Programmable network devices can also be challenging from a security perspective. They open up the possibility that the data-plane program running on the switch or NIC can be exploited by crafting specific packets. For instance, in a system like Marple [17] that proposes an in-switch key-value store as a cache for a backing store, an attacker could easily craft an adversarial traffic pattern that causes repeated cache misses and an increased load on the backing store. If the backing store is not equipped to handle this increased load, it could easily be overwhelmed and become a point of failure.

A programmable network also introduces new management concerns because, in addition to the control plane software, the network operator now has to maintain the data plane program as well. This requires an additional code base, additional tests, additional qualification before release, and the potential for more bugs. One way to alleviate these concerns is to deploy programmable network devices in specific clusters alone or to use them initially for passive functionality alone (e.g., measurement) that doesn't modify the packet headers.

## 4 Algorithms and formal methods

#### 4.1 Sublineaar algorithms and sketches

The gap between P4 and real hardware models. The open-source P4 behavioral model and the real hardware models are different. Sometimes the gap can be substantial. For example, the Barefoot Tofino switch, an example of a real hardware model, has the following hardware limitations that are not captured by the behavioral model.

- It has limited processing stages.
- It has limited per stage stateful memory.
- For algorithms, the number of per-packet operations should be constant and involve a constant number of memory accesses.
- There is no shared memory. One possible design is that P4 switches allow shared memory, for instance, by letting multiple pipeline stages share memory. But precisely defining and then achieving consistency on such shared memory is challenging.
- It is hard to reprogram the table rules from the data-plane.
- There are also memory bandwidth limitations on hardware.

As a concrete example, it is infeasible to store the flow keys on the data plane. For instance, in some cases, we might need to keep the top K flow keys on the data plane. To achieve this, we might need some priority queue data structures on hardware. But these data structures cannot be supported by current hardware chips. Priority queues need varying (non-constant) number of operations for each packet and need log(K) operations in the worst case, where K is the size of the priority queue. There may be some approximate priority queue structures that can be supported on hardware, but the number of entries has to be small. Current method reports the keys to the control plane and may not be ideal in some applications.

Some of these limitations may not be fundamental, and it is possible they might be addressed in future generations of programmable switch hardware. Demands from algorithms can push hardware design changes, and hardware design can push the implementation of algorithms.

New hardware and software models. New hardware models can inspire new algorithm designs and new applications. One recent example is that P4 switches can use RDMA to access DRAM as external memory, where the switch acts as a cache [16]. DRAM memory cannot be directly built into switches because DRAM cannot support line rate. Yet, the switch hardware design can be changed if line rate is not required.

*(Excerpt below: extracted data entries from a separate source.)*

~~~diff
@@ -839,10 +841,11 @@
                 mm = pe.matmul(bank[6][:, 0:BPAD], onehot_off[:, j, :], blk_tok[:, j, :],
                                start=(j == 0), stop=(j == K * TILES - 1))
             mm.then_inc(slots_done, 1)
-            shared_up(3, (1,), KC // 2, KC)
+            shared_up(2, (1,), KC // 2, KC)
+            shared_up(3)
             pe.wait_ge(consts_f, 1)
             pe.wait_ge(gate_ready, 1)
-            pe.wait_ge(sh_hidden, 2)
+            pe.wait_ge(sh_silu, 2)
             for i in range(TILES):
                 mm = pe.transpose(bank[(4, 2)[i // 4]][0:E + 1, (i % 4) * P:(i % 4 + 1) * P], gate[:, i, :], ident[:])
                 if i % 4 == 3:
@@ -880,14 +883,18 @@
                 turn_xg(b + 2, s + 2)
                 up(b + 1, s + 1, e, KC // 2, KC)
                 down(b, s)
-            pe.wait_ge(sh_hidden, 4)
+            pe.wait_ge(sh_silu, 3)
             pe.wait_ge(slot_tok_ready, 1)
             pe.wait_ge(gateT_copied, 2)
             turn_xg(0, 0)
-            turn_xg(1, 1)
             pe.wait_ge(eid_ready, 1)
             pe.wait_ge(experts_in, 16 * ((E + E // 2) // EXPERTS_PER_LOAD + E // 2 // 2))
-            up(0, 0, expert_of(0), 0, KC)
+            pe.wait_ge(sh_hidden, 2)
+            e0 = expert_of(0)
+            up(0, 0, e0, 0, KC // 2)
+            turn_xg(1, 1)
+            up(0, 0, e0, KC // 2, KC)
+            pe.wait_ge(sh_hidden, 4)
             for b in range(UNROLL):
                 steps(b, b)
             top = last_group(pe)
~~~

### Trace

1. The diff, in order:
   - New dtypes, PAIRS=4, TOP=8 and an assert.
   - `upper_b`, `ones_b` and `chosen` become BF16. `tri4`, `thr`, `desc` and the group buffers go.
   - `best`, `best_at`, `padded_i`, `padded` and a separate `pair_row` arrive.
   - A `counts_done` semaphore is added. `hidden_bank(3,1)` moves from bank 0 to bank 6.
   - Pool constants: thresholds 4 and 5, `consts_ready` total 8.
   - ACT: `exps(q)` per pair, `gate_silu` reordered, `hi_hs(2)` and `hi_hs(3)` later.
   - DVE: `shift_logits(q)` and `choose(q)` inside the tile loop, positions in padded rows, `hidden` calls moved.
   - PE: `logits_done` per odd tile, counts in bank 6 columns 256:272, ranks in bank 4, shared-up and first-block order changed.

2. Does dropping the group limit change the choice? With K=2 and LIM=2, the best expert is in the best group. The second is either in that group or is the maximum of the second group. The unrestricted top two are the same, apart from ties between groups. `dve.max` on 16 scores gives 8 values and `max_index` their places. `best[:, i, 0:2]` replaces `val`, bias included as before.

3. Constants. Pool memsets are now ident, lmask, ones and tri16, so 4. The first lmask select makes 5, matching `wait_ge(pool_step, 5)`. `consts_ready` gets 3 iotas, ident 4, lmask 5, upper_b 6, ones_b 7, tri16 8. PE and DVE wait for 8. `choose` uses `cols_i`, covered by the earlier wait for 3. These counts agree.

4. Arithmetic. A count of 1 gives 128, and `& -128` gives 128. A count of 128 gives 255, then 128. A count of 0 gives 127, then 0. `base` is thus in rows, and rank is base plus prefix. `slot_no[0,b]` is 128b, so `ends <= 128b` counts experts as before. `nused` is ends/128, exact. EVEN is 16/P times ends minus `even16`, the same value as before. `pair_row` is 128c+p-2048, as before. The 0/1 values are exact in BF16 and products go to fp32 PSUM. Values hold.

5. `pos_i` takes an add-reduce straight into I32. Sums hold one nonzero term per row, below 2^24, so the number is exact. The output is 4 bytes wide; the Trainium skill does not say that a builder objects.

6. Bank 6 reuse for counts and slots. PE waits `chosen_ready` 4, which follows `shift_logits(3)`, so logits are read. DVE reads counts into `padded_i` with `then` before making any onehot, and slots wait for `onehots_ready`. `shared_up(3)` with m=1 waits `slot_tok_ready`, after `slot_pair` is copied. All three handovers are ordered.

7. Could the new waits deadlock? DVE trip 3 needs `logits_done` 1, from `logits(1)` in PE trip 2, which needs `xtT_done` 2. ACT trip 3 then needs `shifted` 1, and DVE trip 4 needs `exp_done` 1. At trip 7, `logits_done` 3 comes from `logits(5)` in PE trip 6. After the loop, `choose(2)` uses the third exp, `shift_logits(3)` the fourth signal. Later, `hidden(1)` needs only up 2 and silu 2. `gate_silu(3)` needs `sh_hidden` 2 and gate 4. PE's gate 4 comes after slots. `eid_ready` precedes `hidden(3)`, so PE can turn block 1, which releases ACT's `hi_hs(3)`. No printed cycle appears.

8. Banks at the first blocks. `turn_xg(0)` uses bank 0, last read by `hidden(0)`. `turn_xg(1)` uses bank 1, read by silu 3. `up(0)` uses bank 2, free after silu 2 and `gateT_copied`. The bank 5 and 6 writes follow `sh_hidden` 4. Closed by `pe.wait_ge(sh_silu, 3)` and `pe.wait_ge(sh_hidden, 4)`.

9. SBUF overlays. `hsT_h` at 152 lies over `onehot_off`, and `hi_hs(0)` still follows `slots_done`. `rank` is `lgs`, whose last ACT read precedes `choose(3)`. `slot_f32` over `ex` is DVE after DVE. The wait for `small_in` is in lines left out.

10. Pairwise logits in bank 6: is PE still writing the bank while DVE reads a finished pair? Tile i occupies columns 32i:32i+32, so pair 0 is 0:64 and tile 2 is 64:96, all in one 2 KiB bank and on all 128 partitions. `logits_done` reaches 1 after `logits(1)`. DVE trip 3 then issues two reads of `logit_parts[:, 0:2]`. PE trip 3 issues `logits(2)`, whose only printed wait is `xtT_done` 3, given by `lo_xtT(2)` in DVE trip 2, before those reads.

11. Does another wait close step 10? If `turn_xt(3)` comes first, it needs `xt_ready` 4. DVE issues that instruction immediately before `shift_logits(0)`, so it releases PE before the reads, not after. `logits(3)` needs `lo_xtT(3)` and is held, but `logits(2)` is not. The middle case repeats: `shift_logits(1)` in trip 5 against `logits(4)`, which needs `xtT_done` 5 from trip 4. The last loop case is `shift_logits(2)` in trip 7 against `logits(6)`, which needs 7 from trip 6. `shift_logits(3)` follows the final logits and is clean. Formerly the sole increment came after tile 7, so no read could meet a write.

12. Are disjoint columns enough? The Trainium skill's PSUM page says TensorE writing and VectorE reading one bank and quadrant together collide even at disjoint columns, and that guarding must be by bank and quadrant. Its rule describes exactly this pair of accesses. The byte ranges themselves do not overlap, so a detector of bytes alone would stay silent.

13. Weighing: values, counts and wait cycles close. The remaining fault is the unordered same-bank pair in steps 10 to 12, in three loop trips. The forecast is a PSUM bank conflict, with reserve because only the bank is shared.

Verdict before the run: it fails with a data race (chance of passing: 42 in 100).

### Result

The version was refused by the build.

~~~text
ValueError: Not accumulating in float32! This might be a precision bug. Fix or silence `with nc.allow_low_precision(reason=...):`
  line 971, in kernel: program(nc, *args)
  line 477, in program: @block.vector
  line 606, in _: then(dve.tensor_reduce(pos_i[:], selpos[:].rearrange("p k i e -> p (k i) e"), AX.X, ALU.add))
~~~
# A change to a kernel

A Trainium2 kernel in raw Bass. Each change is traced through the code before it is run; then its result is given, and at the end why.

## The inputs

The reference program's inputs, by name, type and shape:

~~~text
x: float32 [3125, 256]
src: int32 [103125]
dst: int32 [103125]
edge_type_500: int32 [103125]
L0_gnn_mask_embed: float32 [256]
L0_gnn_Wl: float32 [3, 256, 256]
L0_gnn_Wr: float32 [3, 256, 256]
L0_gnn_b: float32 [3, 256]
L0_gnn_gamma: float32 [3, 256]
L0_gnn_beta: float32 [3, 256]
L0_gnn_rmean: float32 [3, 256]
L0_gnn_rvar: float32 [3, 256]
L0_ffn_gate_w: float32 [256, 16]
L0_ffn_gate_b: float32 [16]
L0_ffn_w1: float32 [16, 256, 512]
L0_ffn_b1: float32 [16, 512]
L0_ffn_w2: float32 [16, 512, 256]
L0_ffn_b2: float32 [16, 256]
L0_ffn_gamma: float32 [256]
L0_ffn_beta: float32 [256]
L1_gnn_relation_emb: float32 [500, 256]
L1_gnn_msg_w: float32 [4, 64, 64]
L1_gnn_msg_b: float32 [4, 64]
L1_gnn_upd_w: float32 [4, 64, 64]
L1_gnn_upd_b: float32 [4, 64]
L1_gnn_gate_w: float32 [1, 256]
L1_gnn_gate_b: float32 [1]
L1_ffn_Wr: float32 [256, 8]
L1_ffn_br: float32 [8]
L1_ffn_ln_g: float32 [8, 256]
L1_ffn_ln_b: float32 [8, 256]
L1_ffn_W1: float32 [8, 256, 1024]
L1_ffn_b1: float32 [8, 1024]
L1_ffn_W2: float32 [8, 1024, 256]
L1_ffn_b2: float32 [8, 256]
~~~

Combining switches with external hardware can be a direction for other applications.

There are also opportunities in new models for software switches. Sublinear algorithms can be used to optimize software switches. During the workshop, we discussed whether memory-saving is still relevant in software switches and how to optimize per-packet operations.

Use cases of algorithms. One example is correctness monitoring, which is about how to verify the correctness of a protocol based on the history of the packets sent and received by it. For example, in the FTP protocol, one can verify whether the ports activated by users are correct. To achieve this, Bloom filter and its variants like counting Bloom filter can be good candidates. But we need to handle membership deletions in these use cases. Many sketching techniques can not only support insertions, but also deletions. We possibly can adopt such sketching techniques for correctness monitoring.

In the sliding window stream processing model, the algorithms are more complicated with more number of operations. It is difficult to support them in programmable data planes.

In the distributed setting of multiple switches, there are new types of measurement tasks, e.g., most frequent flows on the critical path and traffic statistics between multiple paths. New sketching tools can be used. For example, "mergeable sketching" techniques provide sketch data structures that can be collected from a distributed setting and be accurately merged. For network monitoring and measurement, splitting the measurement tasks between end-hosts and switches is a potential option. For flow-level statistics, switches can be a good place to monitor. For event-based triggering, end-hosts can accurately capture them.

Algorithmic challenges There are many algorithmic challenges, such as supporting more complex tasks and measurements on multiple dimensions. Finding hierarchical heavy hitters on multiple dimensions is a hard problem. But the workshop participants agreed that we still needed to figure out real use cases for primitives such as hierarchical heavy hitters. TCAM usage on switches can inspire new algorithmic designs. TCAM can provide fast wildcard matching, and algorithm designs can make use of it for further acceleration.

#### 4.2 Algorithms for dynamic networks

Algorithms in programmable networks We discussed the set of algorithms that are impacted the most in programmable networks (dynamic networks). Scheduling and load balancing are the most relevant applications. In addition to network sharing, resource sharing within switches is important in the context of programmable switches. We discussed the right level of abstraction for performance-related algorithms. For an algorithmic perspective, stateful processing (e.g., registers) is key. If you remove stateful processing, it is not clear if a programmable switch is any different from a traditional one. Programmable networks allow functions to be distributed across switches in a more fine-grained way. Programmable switches can simulate a Turing machine if we do not consider performance. Instead of restricting algorithms based on hardware constraints, we discussed that perhaps algorithms should drive hardware design.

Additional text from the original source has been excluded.